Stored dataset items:
= = = = =

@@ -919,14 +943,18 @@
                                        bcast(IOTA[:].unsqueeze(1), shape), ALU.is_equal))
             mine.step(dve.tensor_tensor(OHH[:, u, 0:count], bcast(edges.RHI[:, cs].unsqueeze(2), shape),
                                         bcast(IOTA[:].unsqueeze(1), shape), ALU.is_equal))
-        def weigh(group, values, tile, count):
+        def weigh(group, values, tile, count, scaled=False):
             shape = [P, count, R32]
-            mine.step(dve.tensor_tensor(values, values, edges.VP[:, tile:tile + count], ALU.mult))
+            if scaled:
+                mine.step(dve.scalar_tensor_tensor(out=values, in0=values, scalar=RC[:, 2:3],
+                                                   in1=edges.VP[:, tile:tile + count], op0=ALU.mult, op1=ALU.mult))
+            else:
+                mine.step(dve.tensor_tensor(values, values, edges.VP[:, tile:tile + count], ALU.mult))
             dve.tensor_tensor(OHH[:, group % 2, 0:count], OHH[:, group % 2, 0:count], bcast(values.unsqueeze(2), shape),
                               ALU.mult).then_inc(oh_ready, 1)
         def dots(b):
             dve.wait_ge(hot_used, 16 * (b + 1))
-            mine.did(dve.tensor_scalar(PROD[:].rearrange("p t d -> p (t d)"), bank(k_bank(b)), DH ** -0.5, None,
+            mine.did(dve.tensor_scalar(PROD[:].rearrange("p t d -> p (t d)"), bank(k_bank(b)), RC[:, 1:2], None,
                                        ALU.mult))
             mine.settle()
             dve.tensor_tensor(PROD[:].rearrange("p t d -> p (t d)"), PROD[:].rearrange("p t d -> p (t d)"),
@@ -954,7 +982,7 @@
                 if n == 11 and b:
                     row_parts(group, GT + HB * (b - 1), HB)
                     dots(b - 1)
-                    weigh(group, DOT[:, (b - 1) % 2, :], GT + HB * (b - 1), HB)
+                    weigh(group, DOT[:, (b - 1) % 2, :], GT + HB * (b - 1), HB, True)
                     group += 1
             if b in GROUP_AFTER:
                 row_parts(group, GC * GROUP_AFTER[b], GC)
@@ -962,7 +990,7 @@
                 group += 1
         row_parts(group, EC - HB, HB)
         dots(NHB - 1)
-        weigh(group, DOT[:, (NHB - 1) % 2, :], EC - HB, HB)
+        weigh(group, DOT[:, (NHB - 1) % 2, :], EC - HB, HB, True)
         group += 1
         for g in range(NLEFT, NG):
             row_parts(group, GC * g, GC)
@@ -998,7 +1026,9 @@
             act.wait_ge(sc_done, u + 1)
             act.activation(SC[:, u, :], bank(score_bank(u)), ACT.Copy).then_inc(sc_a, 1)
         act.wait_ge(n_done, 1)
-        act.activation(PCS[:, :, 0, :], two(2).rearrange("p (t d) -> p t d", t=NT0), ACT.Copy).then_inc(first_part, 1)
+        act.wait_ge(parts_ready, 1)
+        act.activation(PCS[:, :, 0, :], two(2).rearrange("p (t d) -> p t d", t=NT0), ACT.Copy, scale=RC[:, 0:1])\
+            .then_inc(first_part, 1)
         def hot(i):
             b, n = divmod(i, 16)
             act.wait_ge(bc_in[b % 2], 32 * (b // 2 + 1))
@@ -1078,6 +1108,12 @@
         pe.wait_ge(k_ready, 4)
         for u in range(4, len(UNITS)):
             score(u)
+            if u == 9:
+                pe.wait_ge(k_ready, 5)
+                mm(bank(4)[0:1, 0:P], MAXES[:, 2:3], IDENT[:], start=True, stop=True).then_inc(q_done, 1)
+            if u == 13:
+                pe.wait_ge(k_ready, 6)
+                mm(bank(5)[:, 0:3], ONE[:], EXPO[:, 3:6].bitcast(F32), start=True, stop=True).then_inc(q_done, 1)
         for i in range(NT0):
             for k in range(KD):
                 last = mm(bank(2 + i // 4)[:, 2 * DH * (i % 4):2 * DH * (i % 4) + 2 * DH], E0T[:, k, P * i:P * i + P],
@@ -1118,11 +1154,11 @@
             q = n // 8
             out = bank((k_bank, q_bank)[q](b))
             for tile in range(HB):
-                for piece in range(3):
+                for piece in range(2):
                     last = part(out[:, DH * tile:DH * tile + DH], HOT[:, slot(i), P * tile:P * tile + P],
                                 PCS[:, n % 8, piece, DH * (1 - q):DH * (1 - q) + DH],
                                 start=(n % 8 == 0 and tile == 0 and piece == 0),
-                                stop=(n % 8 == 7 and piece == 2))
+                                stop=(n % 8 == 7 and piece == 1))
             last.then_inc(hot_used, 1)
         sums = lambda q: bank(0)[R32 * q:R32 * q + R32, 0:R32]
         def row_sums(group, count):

= = = = =

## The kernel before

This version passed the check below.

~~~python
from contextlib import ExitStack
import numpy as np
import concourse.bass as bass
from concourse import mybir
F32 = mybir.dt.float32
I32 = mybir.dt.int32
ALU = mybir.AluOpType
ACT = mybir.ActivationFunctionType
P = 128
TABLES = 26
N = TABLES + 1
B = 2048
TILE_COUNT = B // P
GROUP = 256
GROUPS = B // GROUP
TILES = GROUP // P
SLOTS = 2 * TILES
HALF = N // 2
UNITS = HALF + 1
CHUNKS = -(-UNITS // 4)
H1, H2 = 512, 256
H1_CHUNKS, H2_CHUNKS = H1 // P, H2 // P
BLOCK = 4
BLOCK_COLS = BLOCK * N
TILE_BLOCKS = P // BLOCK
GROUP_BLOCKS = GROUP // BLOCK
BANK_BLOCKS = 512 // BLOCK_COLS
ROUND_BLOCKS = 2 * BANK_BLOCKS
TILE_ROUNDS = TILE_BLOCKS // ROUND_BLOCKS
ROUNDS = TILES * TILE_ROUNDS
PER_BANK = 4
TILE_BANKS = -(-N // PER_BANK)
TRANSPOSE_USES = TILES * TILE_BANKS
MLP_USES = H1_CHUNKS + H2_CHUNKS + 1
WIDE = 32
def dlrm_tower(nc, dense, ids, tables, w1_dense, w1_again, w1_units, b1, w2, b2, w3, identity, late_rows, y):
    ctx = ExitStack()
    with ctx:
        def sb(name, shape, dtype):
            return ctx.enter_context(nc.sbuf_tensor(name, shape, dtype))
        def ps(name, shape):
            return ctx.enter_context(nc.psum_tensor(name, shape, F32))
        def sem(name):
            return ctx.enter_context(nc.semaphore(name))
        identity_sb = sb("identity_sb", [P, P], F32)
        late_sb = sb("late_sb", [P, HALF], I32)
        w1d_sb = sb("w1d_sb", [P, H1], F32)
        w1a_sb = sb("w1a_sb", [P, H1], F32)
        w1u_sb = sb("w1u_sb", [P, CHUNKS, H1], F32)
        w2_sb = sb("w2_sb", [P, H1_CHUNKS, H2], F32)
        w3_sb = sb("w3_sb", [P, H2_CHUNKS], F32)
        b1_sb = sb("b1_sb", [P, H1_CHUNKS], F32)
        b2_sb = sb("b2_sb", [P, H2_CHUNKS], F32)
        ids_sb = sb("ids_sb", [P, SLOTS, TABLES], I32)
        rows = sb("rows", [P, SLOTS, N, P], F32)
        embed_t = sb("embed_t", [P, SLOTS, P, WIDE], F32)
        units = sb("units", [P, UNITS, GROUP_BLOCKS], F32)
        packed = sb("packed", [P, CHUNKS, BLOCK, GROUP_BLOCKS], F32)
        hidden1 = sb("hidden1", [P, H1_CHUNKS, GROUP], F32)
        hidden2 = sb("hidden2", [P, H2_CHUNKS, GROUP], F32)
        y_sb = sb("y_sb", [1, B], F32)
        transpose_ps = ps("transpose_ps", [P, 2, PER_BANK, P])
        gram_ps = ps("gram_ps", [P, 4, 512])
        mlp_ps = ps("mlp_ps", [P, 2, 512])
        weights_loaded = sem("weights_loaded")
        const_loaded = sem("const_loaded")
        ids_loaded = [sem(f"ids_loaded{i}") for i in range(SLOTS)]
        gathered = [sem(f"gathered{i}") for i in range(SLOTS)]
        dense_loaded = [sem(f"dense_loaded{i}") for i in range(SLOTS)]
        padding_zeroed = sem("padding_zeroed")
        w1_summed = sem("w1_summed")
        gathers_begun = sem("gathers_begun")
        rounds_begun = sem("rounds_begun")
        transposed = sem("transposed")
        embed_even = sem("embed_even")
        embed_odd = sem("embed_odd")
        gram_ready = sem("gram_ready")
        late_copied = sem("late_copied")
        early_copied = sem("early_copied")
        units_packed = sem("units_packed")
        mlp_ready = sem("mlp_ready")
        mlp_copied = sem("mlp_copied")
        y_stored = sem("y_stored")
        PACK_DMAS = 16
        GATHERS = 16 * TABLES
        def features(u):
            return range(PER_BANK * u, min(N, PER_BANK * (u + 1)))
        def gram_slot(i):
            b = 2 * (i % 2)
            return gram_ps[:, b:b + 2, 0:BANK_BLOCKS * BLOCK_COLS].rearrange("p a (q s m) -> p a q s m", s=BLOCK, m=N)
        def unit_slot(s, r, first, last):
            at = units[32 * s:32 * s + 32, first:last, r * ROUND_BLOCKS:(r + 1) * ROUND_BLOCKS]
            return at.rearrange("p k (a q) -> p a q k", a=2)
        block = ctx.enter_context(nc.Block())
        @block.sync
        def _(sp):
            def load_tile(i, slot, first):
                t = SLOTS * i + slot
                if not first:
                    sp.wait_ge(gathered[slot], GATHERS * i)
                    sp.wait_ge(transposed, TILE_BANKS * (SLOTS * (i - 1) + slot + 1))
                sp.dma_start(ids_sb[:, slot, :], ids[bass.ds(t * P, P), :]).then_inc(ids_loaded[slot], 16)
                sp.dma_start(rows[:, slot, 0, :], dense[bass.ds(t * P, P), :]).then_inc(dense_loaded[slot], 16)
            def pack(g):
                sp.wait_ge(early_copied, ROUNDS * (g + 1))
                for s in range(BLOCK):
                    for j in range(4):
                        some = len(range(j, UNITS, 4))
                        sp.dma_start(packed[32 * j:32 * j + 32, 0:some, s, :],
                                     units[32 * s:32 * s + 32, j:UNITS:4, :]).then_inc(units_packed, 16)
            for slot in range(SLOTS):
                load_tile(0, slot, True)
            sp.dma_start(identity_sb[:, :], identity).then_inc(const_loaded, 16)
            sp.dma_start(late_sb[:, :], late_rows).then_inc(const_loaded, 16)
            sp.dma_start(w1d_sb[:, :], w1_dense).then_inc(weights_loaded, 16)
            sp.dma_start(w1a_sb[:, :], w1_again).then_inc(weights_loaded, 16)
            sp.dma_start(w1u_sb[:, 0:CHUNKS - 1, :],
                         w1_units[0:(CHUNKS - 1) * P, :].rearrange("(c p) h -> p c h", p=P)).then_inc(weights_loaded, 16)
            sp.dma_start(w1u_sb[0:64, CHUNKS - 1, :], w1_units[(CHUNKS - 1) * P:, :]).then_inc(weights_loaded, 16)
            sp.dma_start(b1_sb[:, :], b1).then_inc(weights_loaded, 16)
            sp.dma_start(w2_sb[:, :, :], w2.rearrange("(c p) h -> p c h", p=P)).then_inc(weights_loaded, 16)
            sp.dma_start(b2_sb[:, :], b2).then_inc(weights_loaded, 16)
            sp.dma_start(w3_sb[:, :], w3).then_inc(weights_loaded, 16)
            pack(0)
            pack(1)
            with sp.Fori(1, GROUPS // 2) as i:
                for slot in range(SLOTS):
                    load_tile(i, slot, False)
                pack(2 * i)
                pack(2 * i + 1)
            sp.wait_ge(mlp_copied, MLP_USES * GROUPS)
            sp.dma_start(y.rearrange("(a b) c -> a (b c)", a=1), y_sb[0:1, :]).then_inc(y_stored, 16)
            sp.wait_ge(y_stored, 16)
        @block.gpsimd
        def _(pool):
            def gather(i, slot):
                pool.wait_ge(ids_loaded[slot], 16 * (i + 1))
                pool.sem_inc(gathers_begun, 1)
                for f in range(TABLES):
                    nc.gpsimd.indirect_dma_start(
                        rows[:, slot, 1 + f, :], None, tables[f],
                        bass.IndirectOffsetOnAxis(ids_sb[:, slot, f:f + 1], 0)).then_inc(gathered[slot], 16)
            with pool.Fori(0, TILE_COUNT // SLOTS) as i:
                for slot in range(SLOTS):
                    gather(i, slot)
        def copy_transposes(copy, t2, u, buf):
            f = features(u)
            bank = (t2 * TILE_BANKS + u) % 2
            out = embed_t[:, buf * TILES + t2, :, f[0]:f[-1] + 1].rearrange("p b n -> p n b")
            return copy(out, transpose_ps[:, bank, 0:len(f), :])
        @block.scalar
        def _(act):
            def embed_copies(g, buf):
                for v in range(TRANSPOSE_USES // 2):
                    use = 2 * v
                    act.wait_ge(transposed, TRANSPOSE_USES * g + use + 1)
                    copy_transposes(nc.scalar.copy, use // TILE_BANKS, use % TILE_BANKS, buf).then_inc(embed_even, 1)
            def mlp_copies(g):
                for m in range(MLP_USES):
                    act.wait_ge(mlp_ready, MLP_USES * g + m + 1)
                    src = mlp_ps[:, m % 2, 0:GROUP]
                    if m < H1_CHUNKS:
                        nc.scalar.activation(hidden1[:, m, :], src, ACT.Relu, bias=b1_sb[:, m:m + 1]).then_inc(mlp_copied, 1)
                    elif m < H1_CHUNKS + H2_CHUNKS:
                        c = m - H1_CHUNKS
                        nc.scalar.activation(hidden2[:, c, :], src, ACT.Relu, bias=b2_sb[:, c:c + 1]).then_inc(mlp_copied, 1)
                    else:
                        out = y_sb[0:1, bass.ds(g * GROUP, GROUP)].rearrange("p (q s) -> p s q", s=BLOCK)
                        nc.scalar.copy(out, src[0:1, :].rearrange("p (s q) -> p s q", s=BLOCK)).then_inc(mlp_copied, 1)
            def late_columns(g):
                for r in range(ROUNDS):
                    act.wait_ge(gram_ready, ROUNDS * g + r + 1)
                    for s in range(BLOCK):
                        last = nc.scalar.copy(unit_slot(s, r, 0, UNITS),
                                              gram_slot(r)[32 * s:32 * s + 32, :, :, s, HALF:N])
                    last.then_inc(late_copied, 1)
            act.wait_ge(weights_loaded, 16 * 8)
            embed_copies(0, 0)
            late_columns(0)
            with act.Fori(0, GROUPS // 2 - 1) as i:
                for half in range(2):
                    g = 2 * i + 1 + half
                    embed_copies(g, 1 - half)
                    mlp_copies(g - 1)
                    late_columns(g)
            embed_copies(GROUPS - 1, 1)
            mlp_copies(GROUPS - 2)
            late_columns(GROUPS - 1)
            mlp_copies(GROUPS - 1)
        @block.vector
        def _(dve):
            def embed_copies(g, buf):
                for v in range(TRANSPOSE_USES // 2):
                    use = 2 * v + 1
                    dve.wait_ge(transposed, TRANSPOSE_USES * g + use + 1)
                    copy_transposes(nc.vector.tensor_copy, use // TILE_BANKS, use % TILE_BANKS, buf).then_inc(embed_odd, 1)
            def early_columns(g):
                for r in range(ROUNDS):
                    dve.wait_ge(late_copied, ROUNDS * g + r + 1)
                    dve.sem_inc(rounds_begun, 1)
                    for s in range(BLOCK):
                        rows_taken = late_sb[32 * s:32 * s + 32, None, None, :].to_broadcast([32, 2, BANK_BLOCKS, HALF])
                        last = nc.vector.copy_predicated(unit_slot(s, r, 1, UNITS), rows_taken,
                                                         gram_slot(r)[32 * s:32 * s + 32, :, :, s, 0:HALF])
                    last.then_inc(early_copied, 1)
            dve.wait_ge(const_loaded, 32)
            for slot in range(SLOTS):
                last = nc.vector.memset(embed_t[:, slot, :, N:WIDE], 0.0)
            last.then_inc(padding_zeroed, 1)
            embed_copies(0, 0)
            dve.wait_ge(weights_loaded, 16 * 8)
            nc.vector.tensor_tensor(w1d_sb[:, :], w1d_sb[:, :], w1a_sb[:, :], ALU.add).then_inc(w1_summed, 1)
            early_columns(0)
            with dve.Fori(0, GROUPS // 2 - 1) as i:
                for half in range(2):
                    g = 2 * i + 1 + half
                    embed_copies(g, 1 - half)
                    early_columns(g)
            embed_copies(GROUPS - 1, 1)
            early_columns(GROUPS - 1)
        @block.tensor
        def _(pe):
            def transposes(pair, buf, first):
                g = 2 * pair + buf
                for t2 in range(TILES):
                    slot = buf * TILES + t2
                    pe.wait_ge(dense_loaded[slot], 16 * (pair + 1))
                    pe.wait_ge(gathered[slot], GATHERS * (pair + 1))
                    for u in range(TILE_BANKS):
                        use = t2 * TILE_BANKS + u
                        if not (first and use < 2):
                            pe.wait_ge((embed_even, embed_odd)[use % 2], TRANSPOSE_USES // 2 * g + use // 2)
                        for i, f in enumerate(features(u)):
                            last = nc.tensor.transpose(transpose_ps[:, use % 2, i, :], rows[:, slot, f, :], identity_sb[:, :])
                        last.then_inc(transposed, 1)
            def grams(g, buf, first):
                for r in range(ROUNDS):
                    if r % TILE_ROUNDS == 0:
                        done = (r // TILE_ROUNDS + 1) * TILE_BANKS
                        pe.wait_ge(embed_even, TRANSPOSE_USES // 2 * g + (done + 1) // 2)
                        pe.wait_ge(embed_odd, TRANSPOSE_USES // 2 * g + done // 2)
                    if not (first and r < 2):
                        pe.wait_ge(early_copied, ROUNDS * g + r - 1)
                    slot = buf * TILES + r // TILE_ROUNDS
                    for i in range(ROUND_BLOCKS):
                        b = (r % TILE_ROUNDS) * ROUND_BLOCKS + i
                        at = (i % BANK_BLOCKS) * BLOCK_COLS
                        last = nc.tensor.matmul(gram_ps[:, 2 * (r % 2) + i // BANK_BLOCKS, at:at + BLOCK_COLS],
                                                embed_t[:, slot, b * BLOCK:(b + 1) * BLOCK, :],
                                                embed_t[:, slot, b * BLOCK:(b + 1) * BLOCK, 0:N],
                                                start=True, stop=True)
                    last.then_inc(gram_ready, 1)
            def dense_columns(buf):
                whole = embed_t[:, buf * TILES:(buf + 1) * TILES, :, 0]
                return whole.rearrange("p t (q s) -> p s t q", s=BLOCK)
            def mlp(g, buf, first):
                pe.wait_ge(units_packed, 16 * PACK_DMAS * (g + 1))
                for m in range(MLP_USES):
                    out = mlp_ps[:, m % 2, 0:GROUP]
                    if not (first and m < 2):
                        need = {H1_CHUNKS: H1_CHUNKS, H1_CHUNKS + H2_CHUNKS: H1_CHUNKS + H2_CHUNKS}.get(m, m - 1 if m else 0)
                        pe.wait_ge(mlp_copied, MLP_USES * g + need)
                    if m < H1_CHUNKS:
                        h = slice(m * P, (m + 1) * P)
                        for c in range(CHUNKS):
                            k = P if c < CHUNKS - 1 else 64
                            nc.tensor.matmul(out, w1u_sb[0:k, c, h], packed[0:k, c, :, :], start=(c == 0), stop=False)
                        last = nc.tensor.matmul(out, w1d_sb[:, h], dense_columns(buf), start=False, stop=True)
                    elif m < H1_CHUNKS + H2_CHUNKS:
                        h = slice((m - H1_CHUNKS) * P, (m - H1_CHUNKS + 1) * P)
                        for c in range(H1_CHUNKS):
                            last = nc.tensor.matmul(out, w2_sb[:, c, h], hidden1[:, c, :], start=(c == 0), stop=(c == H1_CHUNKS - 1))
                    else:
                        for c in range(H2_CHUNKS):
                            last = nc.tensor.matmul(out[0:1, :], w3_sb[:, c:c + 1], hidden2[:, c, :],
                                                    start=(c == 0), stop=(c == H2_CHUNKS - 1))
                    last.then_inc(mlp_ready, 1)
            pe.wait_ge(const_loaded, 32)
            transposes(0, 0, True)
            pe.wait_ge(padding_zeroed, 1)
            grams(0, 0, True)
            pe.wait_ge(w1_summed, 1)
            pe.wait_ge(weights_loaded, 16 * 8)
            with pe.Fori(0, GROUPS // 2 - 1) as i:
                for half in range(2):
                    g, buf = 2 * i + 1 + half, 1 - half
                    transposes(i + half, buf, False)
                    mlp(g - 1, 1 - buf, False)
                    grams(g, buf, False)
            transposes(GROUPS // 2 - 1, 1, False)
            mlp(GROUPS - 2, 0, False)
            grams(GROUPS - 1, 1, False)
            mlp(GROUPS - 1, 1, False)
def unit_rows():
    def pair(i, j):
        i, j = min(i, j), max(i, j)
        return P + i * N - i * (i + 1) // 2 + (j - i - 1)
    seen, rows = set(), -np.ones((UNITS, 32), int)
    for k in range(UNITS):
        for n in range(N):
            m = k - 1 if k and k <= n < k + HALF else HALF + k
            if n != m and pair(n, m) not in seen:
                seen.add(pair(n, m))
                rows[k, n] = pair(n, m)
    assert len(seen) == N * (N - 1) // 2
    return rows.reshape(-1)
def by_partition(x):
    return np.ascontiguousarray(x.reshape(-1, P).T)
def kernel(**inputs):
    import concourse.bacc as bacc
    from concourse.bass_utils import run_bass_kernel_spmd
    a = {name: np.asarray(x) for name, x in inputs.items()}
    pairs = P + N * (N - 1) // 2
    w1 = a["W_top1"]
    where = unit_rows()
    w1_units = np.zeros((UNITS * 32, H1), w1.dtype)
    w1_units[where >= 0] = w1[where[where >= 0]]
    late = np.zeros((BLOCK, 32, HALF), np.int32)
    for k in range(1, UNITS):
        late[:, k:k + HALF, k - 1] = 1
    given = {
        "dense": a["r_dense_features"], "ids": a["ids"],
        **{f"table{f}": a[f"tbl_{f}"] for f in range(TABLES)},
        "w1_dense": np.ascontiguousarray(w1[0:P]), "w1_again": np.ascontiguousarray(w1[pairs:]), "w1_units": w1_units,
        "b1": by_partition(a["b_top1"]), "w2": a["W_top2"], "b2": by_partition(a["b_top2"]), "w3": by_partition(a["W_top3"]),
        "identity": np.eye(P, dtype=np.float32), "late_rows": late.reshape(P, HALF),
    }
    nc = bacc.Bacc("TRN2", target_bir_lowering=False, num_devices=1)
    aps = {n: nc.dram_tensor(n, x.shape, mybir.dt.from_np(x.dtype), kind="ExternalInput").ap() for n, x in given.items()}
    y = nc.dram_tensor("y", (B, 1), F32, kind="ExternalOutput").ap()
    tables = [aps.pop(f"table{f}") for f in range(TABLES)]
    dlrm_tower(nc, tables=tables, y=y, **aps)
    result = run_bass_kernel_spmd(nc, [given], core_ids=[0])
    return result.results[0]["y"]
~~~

= = = = =

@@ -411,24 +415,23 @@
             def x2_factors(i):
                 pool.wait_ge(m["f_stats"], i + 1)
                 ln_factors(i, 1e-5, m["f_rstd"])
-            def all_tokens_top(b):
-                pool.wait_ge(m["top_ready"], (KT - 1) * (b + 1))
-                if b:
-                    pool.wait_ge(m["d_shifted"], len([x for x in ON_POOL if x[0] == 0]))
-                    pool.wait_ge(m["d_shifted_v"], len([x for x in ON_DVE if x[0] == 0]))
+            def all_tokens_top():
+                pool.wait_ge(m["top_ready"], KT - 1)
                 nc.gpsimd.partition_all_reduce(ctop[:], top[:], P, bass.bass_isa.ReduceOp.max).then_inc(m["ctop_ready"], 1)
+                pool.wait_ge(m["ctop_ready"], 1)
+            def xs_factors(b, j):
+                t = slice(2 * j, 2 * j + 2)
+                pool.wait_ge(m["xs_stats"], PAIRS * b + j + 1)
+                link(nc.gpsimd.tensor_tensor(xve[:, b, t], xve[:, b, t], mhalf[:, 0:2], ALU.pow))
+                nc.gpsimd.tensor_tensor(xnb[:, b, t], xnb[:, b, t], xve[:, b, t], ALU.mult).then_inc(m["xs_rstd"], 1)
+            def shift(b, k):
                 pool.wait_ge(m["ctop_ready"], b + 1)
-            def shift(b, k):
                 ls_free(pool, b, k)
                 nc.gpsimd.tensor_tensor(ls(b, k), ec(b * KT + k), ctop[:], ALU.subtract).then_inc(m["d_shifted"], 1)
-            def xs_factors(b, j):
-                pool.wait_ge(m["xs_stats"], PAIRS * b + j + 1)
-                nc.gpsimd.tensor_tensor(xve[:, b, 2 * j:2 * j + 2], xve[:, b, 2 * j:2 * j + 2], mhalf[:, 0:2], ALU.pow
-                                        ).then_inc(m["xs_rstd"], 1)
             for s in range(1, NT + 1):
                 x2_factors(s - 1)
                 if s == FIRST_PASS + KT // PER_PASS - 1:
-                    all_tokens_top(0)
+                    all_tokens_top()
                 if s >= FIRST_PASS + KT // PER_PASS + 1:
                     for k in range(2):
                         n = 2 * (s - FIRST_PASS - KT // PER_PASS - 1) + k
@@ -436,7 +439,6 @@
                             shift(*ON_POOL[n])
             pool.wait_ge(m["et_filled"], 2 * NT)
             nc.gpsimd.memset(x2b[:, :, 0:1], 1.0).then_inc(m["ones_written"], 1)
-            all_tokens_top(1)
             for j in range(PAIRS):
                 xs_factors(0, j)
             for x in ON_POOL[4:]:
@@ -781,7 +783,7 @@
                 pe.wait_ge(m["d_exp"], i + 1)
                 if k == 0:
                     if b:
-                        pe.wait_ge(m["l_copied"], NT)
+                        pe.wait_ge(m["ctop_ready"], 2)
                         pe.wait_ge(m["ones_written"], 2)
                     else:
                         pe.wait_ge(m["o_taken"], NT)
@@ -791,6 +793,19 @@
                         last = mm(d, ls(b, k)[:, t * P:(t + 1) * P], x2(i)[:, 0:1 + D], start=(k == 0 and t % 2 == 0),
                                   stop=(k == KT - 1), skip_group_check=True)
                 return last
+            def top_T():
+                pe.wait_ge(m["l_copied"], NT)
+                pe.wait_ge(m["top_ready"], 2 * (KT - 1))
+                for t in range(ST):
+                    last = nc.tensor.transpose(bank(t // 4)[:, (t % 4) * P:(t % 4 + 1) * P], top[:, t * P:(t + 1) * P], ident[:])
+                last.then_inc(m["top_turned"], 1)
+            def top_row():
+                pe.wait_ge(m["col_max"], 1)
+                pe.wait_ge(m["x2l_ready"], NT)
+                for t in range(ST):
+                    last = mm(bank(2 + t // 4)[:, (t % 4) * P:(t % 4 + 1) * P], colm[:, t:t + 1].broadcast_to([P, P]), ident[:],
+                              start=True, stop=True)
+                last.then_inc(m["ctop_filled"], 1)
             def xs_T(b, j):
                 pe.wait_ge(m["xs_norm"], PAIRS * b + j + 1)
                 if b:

= = = = =

WORK REQUEST:
All that is wanted is the stretch of lines above from the one containing "from concourse.bass_utils import" through the one containing "w1_units = np.zeros((UNITS", duplicated exactly.

RESPONSE TO THIS EXERCISE:
    from concourse.bass_utils import run_bass_kernel_spmd
    a = {name: np.asarray(x) for name, x in inputs.items()}
    pairs = P + N * (N - 1) // 2
    w1 = a["W_top1"]
    where = unit_rows()
    w1_units = np.zeros((UNITS * 32, H1), w1.dtype)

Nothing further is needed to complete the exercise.